→ **PROBLEM TO SOLVE**: Using the listing below, copy every line that mentions "tensor".

→ **THE RECORDS**:
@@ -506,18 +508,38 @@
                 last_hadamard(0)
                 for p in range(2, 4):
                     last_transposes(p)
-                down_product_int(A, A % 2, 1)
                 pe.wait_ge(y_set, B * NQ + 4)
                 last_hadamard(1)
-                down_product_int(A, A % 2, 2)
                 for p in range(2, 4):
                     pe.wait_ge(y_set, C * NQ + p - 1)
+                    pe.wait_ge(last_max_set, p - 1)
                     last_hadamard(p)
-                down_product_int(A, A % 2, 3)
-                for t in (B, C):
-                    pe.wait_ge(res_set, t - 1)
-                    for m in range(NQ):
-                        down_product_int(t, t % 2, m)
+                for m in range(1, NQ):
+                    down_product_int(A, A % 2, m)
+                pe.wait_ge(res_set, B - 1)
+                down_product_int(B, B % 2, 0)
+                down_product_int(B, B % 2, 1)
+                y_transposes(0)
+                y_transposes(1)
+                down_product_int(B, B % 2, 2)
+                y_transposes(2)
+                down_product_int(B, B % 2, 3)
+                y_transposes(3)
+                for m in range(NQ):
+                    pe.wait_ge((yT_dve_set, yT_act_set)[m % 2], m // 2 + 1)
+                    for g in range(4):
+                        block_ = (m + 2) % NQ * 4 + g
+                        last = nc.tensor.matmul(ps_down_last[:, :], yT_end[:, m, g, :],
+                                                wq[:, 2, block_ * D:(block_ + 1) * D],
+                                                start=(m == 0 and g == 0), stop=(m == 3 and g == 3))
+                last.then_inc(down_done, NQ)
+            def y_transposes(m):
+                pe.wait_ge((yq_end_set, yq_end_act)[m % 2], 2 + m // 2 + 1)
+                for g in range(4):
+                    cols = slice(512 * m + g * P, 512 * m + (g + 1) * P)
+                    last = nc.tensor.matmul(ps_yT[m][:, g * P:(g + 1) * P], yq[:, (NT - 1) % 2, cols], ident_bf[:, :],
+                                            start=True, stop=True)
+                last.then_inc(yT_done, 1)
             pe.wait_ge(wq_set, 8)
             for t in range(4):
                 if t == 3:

→ **TASK SOLUTION**:
+                        last = nc.tensor.matmul(ps_down_last[:, :], yT_end[:, m, g, :],
+                    last = nc.tensor.matmul(ps_yT[m][:, g * P:(g + 1) * P], yq[:, (NT - 1) % 2, cols], ident_bf[:, :],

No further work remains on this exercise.